USPS needs better management procedures for Parcel Select contracts, says GAO
A new report from the US Government Accountability Office (GAO) has found that US Postal Service needs to improve its management procedures for Parcel Select contracts. The GAO report, which was published on 23 April and made publicly available yesterday (26 May), claimed that the USPS’s standard procedures, established in June 2014, “lack documentation requirements and clearly defined management responsibilities for some activities”.
The GAO report gave, as an example, the finding that “the procedures do not require USPS to document some key management decisions, such as USPS’s decision to forego additional revenue when a mailer did not ship a minimum volume of packages, as contractually required”.

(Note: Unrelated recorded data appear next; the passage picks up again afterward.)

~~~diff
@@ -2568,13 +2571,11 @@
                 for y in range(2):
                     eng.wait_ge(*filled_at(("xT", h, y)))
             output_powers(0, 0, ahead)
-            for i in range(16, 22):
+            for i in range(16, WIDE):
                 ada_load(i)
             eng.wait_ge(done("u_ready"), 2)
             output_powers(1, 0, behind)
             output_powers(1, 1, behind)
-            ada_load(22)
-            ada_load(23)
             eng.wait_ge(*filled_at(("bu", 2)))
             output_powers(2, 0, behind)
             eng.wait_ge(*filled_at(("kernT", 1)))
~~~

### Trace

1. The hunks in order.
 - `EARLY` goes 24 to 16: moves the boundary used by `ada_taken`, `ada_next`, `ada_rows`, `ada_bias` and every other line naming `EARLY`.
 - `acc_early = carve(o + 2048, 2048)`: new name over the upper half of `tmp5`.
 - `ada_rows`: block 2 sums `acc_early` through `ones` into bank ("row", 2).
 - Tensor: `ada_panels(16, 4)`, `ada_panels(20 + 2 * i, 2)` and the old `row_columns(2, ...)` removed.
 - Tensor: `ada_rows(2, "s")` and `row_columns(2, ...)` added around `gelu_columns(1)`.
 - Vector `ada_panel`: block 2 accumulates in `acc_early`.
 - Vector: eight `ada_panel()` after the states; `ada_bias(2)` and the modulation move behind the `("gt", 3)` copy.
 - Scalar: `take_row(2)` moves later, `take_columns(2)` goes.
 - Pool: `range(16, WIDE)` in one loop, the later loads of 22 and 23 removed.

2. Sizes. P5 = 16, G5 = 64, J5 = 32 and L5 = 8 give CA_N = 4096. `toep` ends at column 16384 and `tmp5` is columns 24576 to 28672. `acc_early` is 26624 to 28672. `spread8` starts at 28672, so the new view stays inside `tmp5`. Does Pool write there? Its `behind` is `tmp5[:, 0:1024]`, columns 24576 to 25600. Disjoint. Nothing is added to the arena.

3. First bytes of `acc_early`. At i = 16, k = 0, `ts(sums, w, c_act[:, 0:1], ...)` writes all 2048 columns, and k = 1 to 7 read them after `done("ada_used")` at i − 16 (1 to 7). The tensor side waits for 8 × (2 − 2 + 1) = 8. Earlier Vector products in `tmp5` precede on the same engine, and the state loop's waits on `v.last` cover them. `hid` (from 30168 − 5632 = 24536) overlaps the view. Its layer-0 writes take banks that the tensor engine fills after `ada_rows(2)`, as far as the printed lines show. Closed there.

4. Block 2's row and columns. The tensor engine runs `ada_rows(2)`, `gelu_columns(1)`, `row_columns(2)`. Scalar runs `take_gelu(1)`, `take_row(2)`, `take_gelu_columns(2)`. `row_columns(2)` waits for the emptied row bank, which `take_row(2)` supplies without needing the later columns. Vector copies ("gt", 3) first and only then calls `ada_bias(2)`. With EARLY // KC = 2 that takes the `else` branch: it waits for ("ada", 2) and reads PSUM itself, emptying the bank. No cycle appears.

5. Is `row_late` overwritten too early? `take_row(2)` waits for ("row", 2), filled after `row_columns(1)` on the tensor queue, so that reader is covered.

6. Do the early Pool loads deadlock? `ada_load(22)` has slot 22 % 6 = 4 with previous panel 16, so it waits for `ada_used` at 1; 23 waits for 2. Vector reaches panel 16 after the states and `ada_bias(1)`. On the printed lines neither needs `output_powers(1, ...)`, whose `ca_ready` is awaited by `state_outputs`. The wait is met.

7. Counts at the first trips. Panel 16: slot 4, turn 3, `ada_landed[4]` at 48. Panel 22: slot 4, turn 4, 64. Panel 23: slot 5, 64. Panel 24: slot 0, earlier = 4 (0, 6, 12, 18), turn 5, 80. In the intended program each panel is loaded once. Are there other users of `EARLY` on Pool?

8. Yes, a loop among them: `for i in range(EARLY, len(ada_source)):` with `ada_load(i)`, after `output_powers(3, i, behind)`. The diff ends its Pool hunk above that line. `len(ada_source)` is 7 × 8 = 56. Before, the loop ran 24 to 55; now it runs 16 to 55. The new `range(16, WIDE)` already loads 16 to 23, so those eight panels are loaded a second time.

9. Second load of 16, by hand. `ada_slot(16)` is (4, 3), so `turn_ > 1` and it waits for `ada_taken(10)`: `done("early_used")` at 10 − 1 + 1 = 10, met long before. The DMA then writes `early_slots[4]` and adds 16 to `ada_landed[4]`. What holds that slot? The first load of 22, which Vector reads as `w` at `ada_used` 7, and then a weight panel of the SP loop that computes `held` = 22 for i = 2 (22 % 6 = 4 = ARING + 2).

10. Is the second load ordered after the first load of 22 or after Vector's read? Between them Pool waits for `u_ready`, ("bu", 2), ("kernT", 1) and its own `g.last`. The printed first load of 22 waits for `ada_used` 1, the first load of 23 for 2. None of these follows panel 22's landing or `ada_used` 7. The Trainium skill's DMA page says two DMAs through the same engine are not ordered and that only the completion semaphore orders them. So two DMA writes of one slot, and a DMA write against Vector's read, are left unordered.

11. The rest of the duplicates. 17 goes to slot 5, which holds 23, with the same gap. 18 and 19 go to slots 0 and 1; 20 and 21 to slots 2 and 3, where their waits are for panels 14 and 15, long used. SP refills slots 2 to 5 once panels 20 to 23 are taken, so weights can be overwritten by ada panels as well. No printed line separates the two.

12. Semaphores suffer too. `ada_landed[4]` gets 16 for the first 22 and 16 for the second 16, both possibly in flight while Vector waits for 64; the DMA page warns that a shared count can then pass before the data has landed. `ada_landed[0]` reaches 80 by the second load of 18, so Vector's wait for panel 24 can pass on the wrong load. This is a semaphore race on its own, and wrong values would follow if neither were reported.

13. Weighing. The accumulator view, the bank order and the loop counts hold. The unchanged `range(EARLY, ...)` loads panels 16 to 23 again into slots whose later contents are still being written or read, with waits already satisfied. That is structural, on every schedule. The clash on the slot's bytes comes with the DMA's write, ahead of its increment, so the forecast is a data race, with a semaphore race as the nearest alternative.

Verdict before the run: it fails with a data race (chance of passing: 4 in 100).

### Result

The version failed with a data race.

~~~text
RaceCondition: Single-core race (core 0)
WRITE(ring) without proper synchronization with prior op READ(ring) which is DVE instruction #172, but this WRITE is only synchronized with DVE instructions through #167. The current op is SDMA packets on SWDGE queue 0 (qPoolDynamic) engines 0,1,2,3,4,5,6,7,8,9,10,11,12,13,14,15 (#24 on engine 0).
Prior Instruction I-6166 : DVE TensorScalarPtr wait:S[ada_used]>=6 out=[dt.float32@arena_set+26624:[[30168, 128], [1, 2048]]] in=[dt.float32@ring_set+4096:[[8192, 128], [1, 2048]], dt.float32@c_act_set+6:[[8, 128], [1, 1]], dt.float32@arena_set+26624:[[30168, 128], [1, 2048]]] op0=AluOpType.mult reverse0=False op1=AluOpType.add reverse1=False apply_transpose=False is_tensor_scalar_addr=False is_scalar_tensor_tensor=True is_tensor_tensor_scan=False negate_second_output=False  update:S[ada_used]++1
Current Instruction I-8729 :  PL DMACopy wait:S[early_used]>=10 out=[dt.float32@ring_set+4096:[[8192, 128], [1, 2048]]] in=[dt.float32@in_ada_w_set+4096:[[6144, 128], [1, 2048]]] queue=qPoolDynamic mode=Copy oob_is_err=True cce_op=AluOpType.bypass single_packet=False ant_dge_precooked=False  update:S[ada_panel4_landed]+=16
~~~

Furthermore, according to GAO, USPS’s costing method for Parcel Select negotiated service agreements (NSAs) does not account for package size or weight or use contract-specific cost estimates.
According to GAO: “Each Parcel Select NSA is required to earn sufficient revenues to cover USPS’s costs – referred to as “attributable costs” in the postal context. The Postal Regulatory Commission (PRC), which annually reviews compliance, determined that each contract met this requirement. However, USPS’s analysis of attributable costs for Parcel Select NSAs is limited, because USPS has not studied the impact of package size or weight on specific contracts or developed contract-specific cost estimates.”
GAO has recommended that USPS update its standard procedures to address the “gaps in documentation requirements and contract management responsibilities”. Furthermore, it argued that USPS should “identify cost-effective methods to collect and study information on delivery costs for Parcel Select packages of varying characteristics to develop contract-specific attributable cost estimates”.
Concluding its report, GAO noted that “USPS agreed with these recommendations, but stated that the cost impact of package size and weight is likely small given where these packages enter the mail stream”.